RECORDS SHOWN -
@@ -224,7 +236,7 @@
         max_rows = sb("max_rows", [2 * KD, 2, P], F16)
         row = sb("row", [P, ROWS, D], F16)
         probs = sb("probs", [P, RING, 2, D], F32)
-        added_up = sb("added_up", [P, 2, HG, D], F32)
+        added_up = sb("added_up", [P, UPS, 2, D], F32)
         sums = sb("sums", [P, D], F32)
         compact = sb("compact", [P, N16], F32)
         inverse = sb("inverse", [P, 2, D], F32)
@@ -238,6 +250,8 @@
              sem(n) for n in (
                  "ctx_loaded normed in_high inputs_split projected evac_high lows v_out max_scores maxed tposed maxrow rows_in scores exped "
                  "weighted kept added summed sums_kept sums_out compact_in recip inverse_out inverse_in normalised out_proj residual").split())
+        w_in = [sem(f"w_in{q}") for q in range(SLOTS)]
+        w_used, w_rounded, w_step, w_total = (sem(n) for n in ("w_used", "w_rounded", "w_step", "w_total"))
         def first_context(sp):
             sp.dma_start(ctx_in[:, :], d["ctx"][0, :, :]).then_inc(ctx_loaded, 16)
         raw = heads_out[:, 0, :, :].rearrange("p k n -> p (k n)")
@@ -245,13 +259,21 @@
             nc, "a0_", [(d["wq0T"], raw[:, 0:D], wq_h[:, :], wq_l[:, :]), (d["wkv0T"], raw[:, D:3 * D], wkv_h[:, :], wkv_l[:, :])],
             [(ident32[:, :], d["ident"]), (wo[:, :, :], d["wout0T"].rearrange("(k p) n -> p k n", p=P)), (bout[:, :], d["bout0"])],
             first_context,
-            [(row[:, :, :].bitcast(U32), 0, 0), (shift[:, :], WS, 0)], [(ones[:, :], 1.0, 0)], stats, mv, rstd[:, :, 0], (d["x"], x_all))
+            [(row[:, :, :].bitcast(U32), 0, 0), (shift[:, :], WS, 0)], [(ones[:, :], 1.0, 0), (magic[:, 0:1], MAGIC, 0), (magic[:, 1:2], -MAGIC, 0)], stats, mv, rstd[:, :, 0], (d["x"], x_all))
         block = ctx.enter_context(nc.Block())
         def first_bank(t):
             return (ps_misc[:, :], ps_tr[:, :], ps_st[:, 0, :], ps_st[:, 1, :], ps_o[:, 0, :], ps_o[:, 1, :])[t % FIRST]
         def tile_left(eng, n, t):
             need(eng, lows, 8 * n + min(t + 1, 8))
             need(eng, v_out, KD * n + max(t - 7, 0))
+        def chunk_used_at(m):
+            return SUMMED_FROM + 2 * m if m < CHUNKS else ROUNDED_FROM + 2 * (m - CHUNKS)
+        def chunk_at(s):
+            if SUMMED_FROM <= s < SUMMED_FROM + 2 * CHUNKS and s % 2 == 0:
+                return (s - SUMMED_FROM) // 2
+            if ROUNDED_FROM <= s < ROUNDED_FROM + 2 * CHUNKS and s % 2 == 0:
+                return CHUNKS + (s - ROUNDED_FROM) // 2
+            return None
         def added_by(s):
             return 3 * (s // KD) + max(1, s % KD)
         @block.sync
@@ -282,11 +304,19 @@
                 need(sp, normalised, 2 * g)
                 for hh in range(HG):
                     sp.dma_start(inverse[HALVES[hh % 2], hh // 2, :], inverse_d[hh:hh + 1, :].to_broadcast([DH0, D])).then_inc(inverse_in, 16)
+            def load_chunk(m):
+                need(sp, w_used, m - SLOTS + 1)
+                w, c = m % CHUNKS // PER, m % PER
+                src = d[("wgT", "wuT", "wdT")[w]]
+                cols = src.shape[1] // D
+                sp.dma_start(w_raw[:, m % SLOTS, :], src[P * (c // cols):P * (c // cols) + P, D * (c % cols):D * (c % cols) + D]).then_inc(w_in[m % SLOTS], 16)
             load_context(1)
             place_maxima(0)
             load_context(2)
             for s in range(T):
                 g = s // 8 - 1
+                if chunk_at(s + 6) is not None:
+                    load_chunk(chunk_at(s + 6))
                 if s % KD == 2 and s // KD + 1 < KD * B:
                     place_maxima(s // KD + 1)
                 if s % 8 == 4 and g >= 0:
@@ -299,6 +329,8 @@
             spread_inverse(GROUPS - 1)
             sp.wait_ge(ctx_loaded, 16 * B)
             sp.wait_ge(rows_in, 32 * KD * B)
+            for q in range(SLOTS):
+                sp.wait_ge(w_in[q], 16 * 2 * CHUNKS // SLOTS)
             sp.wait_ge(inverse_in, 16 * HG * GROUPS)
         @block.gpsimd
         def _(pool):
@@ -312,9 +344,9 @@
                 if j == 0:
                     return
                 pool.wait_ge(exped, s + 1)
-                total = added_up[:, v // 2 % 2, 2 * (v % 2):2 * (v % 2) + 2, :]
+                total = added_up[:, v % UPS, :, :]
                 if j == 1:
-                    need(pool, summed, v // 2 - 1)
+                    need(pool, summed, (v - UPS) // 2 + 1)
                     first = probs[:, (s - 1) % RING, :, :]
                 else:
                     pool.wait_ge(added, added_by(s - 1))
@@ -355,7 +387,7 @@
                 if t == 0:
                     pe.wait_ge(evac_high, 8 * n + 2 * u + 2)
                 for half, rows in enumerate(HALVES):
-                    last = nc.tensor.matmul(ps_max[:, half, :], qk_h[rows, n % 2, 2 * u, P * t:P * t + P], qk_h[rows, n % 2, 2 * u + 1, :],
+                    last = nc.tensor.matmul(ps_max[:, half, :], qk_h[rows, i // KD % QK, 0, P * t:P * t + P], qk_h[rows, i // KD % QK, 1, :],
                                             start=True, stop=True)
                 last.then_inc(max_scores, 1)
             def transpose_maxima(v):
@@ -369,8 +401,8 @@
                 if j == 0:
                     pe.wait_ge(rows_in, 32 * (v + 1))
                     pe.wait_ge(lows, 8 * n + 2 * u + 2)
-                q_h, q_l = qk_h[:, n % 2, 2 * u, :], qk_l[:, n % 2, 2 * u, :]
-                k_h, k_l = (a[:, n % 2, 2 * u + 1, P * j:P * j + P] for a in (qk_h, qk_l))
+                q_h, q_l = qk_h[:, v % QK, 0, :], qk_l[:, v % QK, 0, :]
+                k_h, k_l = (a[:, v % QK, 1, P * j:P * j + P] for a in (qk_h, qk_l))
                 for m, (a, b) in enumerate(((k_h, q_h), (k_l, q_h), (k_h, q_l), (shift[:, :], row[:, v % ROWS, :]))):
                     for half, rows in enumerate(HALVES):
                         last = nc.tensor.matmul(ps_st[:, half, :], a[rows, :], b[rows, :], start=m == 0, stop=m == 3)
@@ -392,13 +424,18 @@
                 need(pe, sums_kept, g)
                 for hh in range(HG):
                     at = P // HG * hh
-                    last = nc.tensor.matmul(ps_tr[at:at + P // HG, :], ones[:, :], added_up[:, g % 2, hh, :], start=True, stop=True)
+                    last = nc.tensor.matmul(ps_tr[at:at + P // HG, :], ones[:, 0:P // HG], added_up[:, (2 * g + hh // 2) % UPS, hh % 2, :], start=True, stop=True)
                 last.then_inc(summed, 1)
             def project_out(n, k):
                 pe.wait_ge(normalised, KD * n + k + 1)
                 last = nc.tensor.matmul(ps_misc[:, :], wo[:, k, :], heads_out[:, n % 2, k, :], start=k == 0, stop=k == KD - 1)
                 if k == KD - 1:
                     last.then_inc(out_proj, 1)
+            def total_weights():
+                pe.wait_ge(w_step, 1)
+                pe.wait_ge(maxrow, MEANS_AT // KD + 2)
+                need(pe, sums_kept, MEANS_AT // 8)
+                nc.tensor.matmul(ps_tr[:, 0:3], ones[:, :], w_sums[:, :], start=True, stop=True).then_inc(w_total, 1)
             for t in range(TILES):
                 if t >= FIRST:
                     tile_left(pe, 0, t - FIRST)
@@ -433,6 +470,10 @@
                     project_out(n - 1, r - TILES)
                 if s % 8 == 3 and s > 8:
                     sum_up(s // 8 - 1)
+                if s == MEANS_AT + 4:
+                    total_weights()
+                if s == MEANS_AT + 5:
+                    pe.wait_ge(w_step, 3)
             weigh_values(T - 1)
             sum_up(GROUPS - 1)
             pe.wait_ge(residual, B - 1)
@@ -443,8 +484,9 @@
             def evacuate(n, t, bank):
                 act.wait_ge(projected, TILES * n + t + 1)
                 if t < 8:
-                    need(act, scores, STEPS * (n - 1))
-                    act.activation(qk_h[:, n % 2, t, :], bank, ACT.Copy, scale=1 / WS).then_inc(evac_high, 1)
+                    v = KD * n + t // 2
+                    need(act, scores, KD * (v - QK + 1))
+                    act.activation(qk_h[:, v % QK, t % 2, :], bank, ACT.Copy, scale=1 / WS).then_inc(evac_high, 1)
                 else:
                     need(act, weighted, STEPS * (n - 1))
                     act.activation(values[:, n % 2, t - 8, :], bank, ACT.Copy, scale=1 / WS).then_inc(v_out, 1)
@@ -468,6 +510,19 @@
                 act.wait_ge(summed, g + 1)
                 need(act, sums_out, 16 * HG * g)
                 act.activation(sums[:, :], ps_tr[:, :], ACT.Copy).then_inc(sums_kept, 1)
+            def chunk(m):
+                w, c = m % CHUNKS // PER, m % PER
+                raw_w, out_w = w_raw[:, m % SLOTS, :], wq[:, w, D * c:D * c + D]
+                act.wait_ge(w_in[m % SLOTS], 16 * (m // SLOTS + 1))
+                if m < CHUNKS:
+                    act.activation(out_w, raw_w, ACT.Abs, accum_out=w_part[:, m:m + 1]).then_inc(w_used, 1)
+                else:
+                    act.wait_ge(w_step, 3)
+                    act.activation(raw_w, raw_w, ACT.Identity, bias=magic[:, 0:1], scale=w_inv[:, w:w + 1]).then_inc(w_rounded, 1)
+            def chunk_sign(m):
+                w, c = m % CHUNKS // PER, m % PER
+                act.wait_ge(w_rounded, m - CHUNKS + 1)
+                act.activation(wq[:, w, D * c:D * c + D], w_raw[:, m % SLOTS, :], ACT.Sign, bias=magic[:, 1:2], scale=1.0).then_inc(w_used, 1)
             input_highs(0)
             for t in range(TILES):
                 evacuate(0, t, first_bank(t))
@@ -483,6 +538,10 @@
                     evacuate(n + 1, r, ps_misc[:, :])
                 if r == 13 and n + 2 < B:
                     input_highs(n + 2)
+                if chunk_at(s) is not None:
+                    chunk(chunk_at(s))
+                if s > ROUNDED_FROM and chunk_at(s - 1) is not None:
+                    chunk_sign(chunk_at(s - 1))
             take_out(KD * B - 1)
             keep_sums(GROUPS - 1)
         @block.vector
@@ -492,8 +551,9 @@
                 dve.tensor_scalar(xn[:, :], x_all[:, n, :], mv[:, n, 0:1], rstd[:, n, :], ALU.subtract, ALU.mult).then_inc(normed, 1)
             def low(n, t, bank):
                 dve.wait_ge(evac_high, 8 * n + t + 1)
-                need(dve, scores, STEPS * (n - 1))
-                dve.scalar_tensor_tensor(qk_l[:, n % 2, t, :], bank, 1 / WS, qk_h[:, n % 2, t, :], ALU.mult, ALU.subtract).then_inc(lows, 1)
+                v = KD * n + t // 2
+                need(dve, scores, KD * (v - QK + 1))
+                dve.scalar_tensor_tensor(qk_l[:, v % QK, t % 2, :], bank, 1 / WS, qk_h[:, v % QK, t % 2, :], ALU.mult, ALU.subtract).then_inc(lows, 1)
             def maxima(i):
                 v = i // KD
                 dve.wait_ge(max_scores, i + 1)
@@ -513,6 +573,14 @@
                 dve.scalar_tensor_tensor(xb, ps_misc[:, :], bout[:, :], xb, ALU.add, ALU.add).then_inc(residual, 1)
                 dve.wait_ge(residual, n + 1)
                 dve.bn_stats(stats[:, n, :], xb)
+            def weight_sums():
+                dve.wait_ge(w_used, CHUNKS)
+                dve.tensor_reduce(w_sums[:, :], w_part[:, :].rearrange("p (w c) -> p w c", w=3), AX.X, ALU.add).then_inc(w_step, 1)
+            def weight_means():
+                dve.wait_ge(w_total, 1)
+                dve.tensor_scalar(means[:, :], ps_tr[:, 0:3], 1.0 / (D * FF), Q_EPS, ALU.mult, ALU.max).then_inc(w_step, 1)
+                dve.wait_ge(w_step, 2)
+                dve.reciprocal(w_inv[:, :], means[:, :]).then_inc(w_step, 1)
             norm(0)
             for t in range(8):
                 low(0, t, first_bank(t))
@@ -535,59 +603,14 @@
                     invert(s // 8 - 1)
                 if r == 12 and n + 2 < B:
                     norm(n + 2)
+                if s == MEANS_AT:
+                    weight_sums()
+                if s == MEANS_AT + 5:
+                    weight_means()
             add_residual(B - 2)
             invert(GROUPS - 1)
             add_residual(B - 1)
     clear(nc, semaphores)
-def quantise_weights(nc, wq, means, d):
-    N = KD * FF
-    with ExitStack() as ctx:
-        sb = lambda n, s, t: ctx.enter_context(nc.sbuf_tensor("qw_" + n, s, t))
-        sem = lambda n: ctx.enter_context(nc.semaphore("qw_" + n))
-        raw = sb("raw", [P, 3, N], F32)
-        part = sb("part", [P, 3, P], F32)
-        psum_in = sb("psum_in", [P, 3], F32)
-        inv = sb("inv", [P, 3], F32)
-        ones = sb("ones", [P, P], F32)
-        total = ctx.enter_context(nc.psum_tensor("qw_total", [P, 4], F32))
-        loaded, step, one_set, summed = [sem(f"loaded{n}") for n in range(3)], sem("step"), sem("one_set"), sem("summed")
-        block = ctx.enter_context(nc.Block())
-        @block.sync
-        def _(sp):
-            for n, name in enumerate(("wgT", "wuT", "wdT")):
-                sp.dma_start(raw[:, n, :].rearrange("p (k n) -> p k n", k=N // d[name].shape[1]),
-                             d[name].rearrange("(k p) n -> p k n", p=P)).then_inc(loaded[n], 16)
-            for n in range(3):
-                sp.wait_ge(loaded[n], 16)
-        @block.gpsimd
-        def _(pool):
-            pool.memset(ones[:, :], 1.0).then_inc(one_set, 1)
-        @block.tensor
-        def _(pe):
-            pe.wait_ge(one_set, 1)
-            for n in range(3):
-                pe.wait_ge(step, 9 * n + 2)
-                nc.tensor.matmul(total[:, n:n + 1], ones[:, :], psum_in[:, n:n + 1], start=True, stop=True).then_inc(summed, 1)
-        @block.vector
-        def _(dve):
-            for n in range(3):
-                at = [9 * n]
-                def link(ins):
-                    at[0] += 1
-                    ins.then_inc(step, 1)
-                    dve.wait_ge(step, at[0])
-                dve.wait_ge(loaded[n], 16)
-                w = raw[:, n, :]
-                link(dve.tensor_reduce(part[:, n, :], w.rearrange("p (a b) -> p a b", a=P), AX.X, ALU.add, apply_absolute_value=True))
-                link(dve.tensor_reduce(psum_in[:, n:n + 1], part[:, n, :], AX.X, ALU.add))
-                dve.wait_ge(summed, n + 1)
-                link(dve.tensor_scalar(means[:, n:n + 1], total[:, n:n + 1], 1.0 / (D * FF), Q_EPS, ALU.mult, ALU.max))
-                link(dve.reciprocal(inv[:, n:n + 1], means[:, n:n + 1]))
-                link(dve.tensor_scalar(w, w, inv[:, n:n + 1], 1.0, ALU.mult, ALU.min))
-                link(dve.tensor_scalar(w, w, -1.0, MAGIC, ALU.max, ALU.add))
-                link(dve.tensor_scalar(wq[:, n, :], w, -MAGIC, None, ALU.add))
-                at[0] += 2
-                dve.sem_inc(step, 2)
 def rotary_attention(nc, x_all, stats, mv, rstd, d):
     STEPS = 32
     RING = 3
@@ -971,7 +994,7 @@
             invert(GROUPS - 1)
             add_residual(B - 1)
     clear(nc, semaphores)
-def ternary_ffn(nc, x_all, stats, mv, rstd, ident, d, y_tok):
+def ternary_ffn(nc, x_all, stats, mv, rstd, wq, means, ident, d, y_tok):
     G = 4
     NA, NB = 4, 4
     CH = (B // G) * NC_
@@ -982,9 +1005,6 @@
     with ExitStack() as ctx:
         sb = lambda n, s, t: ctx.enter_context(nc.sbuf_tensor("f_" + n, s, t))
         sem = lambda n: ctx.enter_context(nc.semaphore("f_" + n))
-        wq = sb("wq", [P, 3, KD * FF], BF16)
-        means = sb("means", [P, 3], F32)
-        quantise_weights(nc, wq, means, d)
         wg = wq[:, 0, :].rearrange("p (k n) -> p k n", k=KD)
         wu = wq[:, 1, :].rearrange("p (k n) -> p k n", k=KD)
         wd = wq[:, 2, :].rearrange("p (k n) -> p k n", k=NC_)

YOUR GOAL - The required output is an exact retyping of the lines from the one that contains "NA, NB = 4, 4" through the last line of the material above.

SOLUTION -
     NA, NB = 4, 4
     CH = (B // G) * NC_
@@ -982,9 +1005,6 @@
     with ExitStack() as ctx:
         sb = lambda n, s, t: ctx.enter_context(nc.sbuf_tensor("f_" + n, s, t))
         sem = lambda n: ctx.enter_context(nc.semaphore("f_" + n))
-        wq = sb("wq", [P, 3, KD * FF], BF16)
-        means = sb("means", [P, 3], F32)
-        quantise_weights(nc, wq, means, d)
         wg = wq[:, 0, :].rearrange("p (k n) -> p k n", k=KD)
         wu = wq[:, 1, :].rearrange("p (k n) -> p k n", k=KD)
         wd = wq[:, 2, :].rearrange("p (k n) -> p k n", k=NC_)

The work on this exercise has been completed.